Say the word "radiation" to three different people,
and you'll probably get three different reactions. Your aunt may tell you how
radiation destroyed her cancer. Your neighbor might mention the "duck and
cover" procedures of his day. And your comics-loving friend will explain
how gamma rays turned Bruce Banner into The Hulk. Radiation comes in many
forms and is all around us, all the time. Sometimes it's dangerous; sometimes
it's not.
Radiation is both natural and man-made. Our bodies are exposed
to natural radiation every day -- from soil and underground gases to cosmic
radiation from the sun and outer space. We're also exposed to
radiation from our own inventions -- medical procedures, televisions, cell phones and microwave
ovens. Radiation isn't necessarily always dangerous. It depends on its
strength, type and the length of exposure.
Most people will tell you Marie Curie discovered radiation,
along with her husband and research partner Pierre. And that's right -- sort
of. Curie actually discovered the element radium in 1898, an accomplishment
that would make her the first female recipient of the Nobel Prize. However,
three years earlier in 1895, a scientist named Wilhelm Röntgen first discovered X-rays and the phenomenon of radioactivity (a
term later coined by Curie, based on the Latin word for "ray").

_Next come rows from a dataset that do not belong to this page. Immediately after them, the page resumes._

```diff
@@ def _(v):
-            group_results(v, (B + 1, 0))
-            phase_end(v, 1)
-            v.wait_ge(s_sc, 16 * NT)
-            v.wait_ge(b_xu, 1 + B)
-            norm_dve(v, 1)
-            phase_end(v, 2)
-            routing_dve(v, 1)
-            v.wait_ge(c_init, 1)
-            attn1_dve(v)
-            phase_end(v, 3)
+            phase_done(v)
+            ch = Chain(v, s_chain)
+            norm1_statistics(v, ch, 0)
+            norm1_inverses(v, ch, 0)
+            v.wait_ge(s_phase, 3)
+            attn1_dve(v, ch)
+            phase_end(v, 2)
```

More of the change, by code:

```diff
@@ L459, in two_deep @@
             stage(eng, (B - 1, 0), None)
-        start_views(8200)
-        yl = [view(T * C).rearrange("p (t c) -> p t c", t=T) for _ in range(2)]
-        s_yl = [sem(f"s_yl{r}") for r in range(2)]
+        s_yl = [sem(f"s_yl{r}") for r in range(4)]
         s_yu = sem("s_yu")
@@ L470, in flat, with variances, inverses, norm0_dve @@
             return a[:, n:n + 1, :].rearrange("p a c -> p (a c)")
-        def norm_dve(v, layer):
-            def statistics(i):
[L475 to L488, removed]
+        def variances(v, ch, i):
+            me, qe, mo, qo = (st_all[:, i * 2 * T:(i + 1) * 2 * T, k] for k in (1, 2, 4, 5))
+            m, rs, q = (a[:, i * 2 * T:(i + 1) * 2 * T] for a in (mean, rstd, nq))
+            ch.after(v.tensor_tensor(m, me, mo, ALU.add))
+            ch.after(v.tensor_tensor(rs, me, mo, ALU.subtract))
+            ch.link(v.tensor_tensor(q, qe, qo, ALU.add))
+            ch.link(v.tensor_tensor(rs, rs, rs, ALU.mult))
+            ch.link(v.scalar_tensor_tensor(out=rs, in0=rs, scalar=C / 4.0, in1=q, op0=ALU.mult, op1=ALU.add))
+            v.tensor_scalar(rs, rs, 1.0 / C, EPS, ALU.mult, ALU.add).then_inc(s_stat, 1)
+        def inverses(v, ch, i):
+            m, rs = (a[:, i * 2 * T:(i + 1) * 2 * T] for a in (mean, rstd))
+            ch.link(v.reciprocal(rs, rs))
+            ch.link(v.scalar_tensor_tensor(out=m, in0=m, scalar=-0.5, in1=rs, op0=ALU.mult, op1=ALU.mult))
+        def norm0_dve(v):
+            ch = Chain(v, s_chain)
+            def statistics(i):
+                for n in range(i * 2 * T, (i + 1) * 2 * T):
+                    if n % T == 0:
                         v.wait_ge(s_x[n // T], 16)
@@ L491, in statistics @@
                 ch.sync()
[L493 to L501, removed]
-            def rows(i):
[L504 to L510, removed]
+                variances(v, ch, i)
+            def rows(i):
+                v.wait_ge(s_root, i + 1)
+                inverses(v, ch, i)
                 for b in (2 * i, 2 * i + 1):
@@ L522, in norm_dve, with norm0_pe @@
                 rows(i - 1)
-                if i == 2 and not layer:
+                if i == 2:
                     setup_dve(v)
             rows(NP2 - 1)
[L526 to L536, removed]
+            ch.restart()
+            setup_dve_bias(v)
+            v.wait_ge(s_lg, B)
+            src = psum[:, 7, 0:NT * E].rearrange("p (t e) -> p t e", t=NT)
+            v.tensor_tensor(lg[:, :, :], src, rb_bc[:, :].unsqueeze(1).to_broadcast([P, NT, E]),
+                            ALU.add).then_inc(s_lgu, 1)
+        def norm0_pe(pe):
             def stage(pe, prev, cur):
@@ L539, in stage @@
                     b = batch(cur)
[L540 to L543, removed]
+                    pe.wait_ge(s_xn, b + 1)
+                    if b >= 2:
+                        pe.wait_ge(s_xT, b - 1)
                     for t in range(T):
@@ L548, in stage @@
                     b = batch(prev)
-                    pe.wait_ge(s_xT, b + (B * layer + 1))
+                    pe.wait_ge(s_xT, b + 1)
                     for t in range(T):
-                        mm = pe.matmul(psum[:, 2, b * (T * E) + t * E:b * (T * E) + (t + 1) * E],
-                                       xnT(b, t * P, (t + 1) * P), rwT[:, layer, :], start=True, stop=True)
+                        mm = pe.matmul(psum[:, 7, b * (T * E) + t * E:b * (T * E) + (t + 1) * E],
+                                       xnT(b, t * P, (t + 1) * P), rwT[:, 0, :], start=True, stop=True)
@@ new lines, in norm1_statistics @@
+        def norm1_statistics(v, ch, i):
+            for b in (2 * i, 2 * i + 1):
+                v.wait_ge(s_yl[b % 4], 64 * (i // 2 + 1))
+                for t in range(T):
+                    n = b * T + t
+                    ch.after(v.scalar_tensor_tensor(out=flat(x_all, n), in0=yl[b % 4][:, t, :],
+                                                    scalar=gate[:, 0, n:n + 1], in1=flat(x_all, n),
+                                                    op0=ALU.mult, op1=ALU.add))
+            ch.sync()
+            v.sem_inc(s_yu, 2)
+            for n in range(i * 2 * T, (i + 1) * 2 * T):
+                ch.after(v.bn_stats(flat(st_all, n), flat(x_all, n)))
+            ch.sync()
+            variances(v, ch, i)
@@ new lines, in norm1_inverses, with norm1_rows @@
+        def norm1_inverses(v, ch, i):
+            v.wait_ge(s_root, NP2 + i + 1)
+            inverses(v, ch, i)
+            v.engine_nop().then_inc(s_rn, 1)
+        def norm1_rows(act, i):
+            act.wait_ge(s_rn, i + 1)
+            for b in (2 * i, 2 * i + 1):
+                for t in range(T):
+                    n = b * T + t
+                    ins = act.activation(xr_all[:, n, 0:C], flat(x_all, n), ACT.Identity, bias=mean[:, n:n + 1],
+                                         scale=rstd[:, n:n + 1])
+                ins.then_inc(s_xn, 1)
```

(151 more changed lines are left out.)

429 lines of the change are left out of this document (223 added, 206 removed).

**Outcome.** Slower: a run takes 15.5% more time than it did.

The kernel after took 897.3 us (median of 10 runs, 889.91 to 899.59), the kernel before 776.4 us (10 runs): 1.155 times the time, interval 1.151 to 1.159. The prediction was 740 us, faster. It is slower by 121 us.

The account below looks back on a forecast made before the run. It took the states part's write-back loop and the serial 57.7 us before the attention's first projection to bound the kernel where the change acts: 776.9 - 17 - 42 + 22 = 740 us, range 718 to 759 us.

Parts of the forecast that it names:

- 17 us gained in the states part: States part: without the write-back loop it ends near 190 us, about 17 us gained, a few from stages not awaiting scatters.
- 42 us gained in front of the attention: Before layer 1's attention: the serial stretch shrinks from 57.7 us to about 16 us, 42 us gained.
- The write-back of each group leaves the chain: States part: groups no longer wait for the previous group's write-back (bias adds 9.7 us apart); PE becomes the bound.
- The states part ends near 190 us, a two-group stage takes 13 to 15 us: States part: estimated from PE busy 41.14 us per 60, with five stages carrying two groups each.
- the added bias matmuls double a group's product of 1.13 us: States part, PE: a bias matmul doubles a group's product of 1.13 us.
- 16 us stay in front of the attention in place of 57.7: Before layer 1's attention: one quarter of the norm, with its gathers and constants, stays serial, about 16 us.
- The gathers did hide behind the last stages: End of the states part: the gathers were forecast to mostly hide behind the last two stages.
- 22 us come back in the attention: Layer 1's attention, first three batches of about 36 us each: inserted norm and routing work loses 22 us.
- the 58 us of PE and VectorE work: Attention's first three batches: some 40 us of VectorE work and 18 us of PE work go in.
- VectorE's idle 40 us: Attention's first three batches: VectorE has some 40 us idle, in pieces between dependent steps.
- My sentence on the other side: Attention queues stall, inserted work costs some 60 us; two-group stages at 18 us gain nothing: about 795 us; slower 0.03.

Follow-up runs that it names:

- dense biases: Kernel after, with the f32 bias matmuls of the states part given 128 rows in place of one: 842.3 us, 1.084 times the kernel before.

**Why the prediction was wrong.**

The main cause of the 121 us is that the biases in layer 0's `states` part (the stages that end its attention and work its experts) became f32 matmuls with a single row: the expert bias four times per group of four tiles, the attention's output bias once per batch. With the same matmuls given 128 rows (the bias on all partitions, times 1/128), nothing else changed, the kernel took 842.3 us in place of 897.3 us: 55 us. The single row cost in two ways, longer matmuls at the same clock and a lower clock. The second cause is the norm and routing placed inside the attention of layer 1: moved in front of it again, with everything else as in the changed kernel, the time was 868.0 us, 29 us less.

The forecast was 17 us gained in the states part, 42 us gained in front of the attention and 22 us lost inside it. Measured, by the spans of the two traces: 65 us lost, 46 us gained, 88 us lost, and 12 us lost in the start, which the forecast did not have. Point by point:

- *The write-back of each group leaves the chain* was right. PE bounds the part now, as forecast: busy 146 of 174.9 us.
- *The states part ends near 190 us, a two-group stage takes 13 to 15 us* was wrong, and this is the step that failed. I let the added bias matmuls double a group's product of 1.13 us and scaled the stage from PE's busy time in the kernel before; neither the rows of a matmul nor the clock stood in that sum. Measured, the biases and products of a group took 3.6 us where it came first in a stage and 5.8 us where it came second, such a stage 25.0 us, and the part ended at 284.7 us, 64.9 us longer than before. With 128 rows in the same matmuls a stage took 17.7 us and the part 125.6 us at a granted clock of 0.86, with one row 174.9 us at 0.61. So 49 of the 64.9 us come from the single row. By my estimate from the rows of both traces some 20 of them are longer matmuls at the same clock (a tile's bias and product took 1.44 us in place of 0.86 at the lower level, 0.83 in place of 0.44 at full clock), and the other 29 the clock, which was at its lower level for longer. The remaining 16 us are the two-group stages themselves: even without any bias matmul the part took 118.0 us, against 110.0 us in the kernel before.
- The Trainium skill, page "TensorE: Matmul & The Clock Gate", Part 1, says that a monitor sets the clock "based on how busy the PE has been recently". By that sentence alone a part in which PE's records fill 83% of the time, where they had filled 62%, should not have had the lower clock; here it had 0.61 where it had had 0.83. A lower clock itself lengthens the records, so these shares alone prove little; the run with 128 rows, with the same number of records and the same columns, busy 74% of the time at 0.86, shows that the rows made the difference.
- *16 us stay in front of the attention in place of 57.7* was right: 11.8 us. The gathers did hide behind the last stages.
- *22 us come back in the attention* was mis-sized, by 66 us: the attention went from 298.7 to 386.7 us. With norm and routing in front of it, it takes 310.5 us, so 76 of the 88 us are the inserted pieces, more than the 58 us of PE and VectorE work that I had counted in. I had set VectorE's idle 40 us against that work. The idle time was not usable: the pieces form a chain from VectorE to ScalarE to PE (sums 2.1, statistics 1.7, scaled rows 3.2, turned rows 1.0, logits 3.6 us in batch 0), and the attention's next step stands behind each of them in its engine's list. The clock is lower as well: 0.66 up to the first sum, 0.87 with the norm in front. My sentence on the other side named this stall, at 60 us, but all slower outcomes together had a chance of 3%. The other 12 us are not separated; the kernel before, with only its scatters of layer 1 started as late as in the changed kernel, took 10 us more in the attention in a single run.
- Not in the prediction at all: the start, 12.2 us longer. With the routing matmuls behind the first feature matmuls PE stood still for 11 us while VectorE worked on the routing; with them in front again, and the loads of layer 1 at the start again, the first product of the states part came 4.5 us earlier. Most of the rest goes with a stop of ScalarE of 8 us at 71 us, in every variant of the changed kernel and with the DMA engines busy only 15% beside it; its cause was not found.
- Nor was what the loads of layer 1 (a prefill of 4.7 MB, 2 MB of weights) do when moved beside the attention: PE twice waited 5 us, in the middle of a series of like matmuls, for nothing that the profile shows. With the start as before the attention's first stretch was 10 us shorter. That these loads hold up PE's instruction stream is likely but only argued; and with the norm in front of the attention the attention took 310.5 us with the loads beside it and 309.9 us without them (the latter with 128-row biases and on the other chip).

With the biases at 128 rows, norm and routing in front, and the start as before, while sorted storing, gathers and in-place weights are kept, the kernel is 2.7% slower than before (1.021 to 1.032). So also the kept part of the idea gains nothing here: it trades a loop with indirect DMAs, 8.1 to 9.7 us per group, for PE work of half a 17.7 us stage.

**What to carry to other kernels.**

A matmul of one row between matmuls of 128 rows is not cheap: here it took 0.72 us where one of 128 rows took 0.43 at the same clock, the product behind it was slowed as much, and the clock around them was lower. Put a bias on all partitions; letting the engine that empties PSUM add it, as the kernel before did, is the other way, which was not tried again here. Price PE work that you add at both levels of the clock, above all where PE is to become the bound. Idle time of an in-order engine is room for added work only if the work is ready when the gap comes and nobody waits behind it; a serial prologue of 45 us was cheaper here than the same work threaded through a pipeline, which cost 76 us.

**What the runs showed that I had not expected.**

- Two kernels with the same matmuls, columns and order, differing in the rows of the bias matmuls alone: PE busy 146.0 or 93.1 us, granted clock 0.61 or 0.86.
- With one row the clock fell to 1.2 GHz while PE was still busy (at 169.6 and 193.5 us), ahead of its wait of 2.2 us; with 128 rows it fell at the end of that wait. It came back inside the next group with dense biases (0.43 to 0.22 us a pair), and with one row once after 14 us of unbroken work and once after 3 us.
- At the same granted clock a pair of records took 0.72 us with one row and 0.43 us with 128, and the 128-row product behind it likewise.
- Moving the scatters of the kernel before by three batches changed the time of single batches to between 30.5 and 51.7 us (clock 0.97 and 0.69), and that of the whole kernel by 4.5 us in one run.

Soon
after Röntgen's discovery, a French scientist named Henri Becquerel attempted
to figure out where X-rays came from, and in the process found that uranium
emitted a powerful "ray." Marie Curie based her doctoral research on
Becquerel's findings, which led to her discovery of radium [source: Vaught].
Radiation is
energy that travels in the form of waves (electromagnetic radiation) or
high-speed particles (particulate radiation). Particulate radiation happens when an unstable (or
radioactive) atom disintegrates.Electromagnetic (EM) radiation,
on the other hand, has no mass and travels in waves. EM radiation can range
from very low energy to very high energy, and we call this span the electromagnetic
spectrum. Within the EM spectrum, there are two types of
radiation -- ionizing and non-ionizing.
Sadly, the very thing that gave Marie Curie
everlasting life in our history books is what ultimately killed her. In the
late 1890s, both Marie and her husband Pierre began suffering various ailments.
Marie suffered several cataracts (now a known side effect of radiation) and
eventually succumbed to anemia related to radiation in her bone marrow.